The following discussion with Elizabeth Forget, executive vice president of the MetLife Retail Retirement & Wealth Solutions Group, explains how FlexChoice can help married clients prepare for the future better, with the lifetime income they may want and flexibility they may need, no matter how their lives unfold.

IN Content Strategy Studio: What is FlexChoice?
Elizabeth Forget: It’s a Guaranteed Lifetime Withdrawal Benefit (GLWB) rider that we offer on MetLife variable annuities for people between 50 and 85 years of age. It’s intended for those who are five to ten years from retirement, and it can be well-suited for married clients.
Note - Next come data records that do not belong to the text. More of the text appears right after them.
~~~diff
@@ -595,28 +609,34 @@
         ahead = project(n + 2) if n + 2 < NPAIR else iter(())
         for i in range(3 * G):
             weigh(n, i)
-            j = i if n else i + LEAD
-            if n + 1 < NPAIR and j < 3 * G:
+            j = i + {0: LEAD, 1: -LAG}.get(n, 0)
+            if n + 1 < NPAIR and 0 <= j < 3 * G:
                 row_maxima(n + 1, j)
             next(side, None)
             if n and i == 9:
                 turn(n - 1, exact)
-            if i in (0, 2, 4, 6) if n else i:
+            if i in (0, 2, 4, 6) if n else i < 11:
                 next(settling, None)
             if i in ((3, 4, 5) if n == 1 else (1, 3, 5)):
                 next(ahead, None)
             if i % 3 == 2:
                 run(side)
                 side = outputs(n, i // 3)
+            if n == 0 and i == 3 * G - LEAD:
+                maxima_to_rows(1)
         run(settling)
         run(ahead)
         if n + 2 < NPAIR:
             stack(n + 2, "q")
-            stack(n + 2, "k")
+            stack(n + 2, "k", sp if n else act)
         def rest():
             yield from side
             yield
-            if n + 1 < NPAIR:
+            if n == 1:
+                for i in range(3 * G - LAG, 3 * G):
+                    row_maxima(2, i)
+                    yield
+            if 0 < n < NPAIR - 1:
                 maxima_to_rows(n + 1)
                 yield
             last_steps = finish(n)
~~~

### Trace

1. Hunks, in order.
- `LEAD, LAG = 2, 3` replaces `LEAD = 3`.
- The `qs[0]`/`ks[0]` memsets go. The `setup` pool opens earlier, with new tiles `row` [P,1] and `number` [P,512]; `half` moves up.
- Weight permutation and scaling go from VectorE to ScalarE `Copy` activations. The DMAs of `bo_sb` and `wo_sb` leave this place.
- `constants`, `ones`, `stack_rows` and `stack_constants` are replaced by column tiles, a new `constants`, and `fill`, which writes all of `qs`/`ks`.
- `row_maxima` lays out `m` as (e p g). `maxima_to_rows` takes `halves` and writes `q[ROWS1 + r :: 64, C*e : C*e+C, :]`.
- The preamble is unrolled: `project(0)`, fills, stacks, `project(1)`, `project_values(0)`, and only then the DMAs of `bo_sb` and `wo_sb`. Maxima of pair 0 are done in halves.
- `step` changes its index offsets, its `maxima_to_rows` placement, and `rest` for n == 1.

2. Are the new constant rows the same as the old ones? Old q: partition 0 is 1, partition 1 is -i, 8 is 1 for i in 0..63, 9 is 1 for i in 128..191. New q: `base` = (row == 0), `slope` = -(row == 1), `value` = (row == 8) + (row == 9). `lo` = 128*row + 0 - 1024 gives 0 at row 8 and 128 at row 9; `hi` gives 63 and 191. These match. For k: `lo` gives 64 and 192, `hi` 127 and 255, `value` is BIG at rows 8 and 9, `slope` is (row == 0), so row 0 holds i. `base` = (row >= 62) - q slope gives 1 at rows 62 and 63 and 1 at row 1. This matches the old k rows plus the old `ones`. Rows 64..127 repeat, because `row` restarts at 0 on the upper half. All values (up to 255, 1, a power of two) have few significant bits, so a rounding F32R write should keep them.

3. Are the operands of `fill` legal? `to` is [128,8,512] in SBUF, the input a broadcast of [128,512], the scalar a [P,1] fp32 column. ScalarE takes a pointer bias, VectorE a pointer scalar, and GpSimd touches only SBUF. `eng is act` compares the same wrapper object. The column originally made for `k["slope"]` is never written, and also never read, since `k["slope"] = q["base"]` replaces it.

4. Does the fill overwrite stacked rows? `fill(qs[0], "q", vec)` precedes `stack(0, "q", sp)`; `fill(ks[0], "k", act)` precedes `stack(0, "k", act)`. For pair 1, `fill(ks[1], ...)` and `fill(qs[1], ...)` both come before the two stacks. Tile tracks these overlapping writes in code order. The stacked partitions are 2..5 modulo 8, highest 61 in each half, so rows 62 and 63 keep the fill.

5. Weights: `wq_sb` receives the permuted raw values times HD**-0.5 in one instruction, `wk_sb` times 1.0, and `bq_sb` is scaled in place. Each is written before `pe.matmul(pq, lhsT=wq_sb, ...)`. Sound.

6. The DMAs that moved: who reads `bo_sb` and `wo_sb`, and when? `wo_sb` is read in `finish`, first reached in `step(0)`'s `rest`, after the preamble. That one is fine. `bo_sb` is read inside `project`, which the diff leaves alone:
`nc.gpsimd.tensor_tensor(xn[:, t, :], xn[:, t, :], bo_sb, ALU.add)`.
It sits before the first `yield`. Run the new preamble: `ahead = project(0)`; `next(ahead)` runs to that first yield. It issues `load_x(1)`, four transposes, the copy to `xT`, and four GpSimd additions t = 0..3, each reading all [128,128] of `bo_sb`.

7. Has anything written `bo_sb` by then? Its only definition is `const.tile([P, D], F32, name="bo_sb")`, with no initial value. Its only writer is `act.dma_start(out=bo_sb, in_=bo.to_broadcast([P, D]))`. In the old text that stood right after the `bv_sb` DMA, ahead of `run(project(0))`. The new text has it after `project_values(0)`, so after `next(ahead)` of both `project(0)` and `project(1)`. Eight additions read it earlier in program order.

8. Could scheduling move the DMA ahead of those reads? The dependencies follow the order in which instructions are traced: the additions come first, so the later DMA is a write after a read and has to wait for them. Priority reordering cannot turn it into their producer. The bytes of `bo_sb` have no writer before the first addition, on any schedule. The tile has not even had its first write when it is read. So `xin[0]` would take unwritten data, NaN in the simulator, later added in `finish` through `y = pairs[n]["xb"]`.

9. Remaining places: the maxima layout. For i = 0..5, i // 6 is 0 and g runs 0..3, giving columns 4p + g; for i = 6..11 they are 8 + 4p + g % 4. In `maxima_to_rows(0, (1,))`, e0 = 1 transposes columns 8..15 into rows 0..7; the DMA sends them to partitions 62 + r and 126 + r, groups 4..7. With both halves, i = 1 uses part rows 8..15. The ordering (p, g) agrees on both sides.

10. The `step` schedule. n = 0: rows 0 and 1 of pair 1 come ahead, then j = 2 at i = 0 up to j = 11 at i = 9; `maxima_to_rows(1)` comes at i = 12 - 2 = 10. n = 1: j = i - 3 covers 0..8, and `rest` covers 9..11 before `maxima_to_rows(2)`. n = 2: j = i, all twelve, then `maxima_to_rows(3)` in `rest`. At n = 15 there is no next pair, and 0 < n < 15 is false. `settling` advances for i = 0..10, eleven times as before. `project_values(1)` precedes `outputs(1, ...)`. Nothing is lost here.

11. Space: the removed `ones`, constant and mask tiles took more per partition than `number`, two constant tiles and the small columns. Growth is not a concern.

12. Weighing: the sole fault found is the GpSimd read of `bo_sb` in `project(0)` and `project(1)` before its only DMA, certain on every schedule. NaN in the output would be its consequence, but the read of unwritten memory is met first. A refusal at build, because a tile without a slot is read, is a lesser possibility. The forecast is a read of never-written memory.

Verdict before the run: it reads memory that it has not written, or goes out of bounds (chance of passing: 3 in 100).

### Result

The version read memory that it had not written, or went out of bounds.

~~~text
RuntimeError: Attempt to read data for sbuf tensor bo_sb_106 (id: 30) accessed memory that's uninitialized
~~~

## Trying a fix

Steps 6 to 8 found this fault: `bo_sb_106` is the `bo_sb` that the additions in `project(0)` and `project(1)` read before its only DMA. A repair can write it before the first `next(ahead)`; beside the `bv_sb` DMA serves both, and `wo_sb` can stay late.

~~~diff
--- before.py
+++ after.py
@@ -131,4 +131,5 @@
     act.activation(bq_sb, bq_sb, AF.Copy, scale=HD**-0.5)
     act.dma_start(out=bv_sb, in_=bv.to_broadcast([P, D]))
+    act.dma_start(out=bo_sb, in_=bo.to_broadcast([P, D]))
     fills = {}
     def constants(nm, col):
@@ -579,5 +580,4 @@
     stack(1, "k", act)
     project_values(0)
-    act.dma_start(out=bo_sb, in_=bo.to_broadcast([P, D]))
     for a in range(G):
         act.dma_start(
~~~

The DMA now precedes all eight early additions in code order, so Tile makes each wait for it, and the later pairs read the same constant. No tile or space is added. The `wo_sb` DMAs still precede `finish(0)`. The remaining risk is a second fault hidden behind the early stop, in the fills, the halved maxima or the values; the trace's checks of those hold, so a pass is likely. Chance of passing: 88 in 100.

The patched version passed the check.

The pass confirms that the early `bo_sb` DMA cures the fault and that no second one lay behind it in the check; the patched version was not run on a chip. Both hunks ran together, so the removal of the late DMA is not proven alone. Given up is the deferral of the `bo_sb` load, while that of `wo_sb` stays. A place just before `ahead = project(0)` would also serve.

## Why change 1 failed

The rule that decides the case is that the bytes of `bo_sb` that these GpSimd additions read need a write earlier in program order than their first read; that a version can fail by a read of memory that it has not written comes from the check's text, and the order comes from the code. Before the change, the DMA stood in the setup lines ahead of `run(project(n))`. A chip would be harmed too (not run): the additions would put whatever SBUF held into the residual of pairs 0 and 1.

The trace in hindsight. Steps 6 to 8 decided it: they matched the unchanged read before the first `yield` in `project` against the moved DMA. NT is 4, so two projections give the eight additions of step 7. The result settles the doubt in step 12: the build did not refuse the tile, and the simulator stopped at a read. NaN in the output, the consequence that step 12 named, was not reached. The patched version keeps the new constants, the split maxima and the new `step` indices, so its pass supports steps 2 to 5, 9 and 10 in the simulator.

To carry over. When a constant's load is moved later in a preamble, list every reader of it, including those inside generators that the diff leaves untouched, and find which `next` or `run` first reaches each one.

IN: What challenges do married clients face when choosing lifetime income?
EF: The market shows there’s strong demand for GLWBs because traditional sources of retirement income are changing and retirees are living longer. But the typical product requires clients, especially married clients, to make decisions at the time of purchase about circumstances that may change in the future.
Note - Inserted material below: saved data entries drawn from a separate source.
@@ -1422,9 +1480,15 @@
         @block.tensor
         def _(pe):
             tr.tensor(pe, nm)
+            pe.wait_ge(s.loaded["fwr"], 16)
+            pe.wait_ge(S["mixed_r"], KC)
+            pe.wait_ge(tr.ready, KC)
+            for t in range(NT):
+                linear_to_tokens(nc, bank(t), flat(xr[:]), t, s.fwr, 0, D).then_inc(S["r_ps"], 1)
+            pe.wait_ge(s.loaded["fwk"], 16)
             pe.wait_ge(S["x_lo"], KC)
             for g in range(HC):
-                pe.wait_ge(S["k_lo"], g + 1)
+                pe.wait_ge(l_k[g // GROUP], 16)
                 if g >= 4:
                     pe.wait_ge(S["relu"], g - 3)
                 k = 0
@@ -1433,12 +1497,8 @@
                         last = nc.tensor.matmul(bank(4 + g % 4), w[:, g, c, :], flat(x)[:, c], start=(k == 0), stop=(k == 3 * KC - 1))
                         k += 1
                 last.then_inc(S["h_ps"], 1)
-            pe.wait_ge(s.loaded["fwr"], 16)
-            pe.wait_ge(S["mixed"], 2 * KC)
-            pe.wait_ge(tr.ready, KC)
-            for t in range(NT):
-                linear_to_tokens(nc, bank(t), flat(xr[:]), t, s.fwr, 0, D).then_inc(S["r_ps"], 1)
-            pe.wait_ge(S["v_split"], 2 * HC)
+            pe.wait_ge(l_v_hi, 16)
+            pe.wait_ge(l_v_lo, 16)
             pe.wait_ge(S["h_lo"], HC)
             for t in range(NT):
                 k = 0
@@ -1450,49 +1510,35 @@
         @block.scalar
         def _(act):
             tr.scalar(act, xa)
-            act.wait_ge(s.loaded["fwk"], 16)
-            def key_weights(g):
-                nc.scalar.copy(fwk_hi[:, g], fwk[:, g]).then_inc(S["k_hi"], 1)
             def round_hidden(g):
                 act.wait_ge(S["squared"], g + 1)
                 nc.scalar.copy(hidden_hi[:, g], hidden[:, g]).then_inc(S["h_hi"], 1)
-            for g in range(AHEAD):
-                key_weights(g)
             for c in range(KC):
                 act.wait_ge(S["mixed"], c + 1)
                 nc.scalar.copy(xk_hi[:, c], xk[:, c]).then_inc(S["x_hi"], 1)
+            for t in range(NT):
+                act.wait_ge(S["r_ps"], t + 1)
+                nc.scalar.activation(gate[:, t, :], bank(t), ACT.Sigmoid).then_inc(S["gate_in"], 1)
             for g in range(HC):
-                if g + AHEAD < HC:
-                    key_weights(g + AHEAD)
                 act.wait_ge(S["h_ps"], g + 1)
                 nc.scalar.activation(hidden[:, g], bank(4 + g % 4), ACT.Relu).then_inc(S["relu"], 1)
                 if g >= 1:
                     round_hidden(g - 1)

Typically, clients have to choose single lifetime or joint lifetime income upfront, even when they’re not sure what they’ll need in the future. If they choose joint lifetime income, they’ll receive a lower initial withdrawal rate and will have to pay a higher fee than the single lifetime income option. Also, the income they’ll receive is calculated based on the age of the younger owner, so married clients may have to wait for the younger spouse to reach a key age before they can withdraw the income they need.
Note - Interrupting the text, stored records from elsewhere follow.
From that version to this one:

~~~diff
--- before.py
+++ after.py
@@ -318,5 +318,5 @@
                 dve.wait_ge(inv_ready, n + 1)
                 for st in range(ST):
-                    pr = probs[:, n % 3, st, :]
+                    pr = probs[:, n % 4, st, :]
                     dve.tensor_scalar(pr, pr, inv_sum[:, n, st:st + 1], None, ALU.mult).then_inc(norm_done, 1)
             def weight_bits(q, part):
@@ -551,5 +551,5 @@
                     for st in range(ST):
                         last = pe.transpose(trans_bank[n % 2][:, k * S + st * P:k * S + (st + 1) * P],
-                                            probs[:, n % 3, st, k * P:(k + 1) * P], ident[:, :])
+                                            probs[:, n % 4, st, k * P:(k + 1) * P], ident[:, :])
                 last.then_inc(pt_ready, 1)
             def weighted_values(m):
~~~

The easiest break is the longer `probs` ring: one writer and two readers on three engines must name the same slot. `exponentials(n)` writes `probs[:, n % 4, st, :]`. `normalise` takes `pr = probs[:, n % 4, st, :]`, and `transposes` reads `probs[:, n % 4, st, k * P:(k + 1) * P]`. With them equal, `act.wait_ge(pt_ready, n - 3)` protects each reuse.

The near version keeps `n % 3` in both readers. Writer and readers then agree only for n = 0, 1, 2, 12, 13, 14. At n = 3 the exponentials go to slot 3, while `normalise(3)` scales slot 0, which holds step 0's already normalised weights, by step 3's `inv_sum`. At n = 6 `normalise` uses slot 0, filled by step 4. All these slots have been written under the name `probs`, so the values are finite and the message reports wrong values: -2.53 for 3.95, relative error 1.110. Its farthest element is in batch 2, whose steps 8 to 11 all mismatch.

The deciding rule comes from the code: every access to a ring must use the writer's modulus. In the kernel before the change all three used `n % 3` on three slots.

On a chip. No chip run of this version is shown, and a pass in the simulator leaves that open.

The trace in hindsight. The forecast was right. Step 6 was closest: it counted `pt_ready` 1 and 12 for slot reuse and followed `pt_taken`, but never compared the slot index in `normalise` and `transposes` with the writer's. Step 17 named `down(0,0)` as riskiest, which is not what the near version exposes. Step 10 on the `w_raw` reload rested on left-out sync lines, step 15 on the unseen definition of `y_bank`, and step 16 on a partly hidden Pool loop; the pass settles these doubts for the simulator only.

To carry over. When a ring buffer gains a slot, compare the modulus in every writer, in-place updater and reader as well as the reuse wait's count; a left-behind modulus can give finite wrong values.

IN: What features make FlexChoice more appealing to married clients?
EF: When creating FlexChoice, we listened to advisers and their clients to deliver a product that can help meet client needs. We eliminated some of the compromises married clients have to make at the time of contract issue. This allows clients to adapt their retirement income plan as their needs change, and can help them prepare better for the future, no matter how their lives unfold.

First, clients don’t have to choose between single lifetime and joint lifetime income options4 when their contract is issued. The choice is made only if and when their account value reduces to zero. 5

Second, the initial withdrawal rate for FlexChoice is the same for married and single clients, providing more income when clients need it most. This is important because most clients will spend more in early retirement than later. The maximum amount of income your clients can withdraw each year is calculated off the Benefit Base, and is determined by the age at the time of the first withdrawal after age 59½. 6

Third, income with FlexChoice is based on the age of the older owner, not the younger one, so married clients don’t have to wait for the younger spouse to reach a key age to qualify for a withdrawal rate. This means that a married couple could get more income by accessing a higher withdrawal rate sooner.

Finally, there’s no additional charge to cover a spouse because there’s one fee for all clients.

IN: What other features of FlexChoice provide flexibility?
EF: Depending on their needs in retirement, clients can choose one of two income options. There’s the Level option 7 that provides a guaranteed level of payments for life regardless of account value. For example, clients can begin 5% withdrawals at age 65 with the Level option. There’s also the Expedite option, which provides higher withdrawals earlier in retirement with a lower Lifetime Guarantee Rate if the account value reduces to zero due to market conditions or an allowable withdrawal. For example, clients can begin 6% withdrawals at age 65 with the Expedite option, which will reduce to at least 4% if the account value reduces to zero. All of the withdrawal rates that FlexChoice offers are available at flexchoice.metlife.com.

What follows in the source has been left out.